このように視野検査は誤差のある検査です。初診時から重症例。などを除けば、一度の検査のみで緑内障と確定して、すぐに治療。なんていうのは医師の横暴で、きちんと誤差がない検査結果が得られて、きちんとした治療の目標、ビジョンをもって臨むことが眼科医には望まれます。

ここで、患者様にお願いです
当院では、誤差が大きかった場合や、目や体が動いてしまう場合などは、出来る限り、光がでるスピードを遅くしたり、検査をやり直すなどして、せっかくの検査が無駄にならないよう、できるだけ正確な検査ができるように、国家資格をもったORTのみが検査を行い、30分に1名以下と、通常の医院に比べると、かなりゆっくりと時間をとって検査を頑張ってくれています。(多くの症例がキャッチトライアルは5%未満。たまには10%程度くらいの人がいます。20%を超えるのは年に数回というレベルで、本当に検査が苦手な人のみ。というか、20%を超える場合は検査結果としてあまり参考にしていません。)
ですので、1日にできる視野検査の件数が少なく、予約枠の確保には少し苦慮しています。検査は完全予約制ですが、もしも検査日や時間の都合が悪くなった場合には、無断でキャンセルをすることなく、なるべく早めにお電話を頂けますと幸いです。

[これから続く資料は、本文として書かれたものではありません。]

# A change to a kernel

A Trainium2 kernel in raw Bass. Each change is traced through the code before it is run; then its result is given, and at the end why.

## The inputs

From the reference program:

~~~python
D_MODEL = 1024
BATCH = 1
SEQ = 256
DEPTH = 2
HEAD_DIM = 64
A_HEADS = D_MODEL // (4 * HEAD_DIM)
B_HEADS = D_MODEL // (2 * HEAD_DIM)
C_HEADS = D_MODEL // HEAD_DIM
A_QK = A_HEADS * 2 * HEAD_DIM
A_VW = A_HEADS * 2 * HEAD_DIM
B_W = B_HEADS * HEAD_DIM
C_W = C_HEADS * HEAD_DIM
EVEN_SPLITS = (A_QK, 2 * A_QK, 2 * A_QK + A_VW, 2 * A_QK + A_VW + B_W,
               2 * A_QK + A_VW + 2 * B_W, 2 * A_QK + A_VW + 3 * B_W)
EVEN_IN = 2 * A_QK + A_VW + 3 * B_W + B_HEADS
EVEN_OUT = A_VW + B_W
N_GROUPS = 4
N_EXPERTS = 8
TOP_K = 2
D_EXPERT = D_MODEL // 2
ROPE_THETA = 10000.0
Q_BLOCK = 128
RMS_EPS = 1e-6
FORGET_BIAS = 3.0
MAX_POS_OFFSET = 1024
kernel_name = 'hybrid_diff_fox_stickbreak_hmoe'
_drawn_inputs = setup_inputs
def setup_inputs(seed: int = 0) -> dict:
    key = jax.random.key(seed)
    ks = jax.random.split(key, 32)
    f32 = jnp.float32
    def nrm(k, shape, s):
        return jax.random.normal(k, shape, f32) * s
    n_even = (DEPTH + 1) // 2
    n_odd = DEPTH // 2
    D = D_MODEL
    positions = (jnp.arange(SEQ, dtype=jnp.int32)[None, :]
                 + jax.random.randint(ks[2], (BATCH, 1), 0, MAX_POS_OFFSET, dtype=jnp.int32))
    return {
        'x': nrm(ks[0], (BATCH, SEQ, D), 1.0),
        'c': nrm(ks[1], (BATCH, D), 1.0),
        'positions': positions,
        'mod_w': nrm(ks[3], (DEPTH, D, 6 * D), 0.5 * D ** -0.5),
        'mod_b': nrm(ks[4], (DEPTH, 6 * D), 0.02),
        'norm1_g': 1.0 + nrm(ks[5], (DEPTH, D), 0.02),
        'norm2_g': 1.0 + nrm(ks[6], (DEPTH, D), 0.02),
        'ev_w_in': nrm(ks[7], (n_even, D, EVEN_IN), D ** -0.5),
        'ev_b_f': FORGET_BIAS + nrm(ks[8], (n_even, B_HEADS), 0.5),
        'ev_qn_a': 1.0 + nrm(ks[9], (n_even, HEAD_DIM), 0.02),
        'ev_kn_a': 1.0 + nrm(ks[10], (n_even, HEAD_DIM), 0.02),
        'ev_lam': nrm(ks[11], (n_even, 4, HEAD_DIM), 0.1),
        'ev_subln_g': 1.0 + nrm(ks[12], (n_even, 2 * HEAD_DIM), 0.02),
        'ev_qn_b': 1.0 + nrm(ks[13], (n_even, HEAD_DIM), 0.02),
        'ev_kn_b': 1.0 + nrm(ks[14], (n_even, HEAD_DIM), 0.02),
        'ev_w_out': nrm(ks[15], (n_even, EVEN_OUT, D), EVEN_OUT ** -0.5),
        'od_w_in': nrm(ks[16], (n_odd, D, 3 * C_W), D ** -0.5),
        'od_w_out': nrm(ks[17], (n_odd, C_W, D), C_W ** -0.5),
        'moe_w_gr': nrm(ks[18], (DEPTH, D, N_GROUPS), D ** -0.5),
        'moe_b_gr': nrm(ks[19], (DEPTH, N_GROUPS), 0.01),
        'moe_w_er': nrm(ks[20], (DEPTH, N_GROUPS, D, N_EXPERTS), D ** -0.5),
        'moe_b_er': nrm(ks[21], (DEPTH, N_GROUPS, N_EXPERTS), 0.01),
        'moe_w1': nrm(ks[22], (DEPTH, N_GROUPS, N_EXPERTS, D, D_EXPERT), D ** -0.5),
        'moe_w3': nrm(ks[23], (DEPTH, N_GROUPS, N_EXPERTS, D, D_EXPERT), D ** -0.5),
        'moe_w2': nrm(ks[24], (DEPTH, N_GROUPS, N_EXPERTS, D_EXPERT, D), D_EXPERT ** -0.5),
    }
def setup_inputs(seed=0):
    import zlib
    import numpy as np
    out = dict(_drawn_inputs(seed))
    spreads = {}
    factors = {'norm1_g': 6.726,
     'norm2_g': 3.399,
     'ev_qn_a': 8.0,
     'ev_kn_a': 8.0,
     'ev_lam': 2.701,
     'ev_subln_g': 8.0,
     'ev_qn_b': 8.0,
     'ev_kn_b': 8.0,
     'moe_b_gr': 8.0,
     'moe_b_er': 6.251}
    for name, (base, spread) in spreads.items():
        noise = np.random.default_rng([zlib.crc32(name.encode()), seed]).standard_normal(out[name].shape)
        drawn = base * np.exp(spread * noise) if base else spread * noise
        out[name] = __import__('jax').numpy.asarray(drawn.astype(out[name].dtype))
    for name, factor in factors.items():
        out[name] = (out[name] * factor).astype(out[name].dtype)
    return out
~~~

“緑内障? 静的視野検査:ハンフリー その2” への1件の返信

  1. 栗原先生こんにちは。お忙しい所申し訳ありません、ご相談を宜しくお願い致します。61歳主婦です。
    (掲示板の方に書いてましたが、こちらにそのまま移動しました。すみません)

    高眼圧で12年間から降下点眼薬使用。6年半前に左目、3年半前に右目の正常眼圧緑内障を発症しました。

    初期の状態で維持をしてきましたが、昨年あたりから、進行が少し早くなりました。

    両目ともに初期です。昨年8月の視野検査で、左目が、
    MD値-2.54⇒そして、半年後-4.25と、-2.0近い進行
    PSD値も6.65⇒半年後、7.06
    そしてGHTが92%から、半年後、87%と大幅に悪くなりました。

    視野検査の、固視不良はありません。悪くなったのは左目だけです。

    右眼も進行していましたが、今回は、進行が止まっていました。
    点眼薬も、ルミガン・アゾルガに昨年夏に変更、14まで下がり、維持してきましたが、
    寒くなってから、16と17まで上がり、視野検査も悪かったので、先月末からグラナテック追加です。

    強度近視なのでOCTは、既に真っ赤で、視神経は元々薄いので
    年を重ねると、いつか、進行期が来る事は覚悟はしていたのですが、
    その進行が、あまりにも早いようで、今は怖くてなりません。

    主治医は、視野検査は100%では無いので、次の視野検査で再確認、
    それまで保留しましょうとは仰っていました。
    欠損が増えたのは、右横下の端の部分です。
    視野検査の不備(姿勢が悪かった等)と言う可能性もありますか?

    半年で、ここまで、視野狭窄が進行する原因が何かお解りになるようでしたら、教えて頂けると幸いです。
    栗原先生も書かれてるように、年、1.0の進行を目安にしていたのに、少し混乱しています。
    今はグラナテックが更に追加になり、14に落ち着いています。

    この進行が、止まることなく、数年で、末期に入ってしまう事もあるのでしょうか?それが一番怖いです。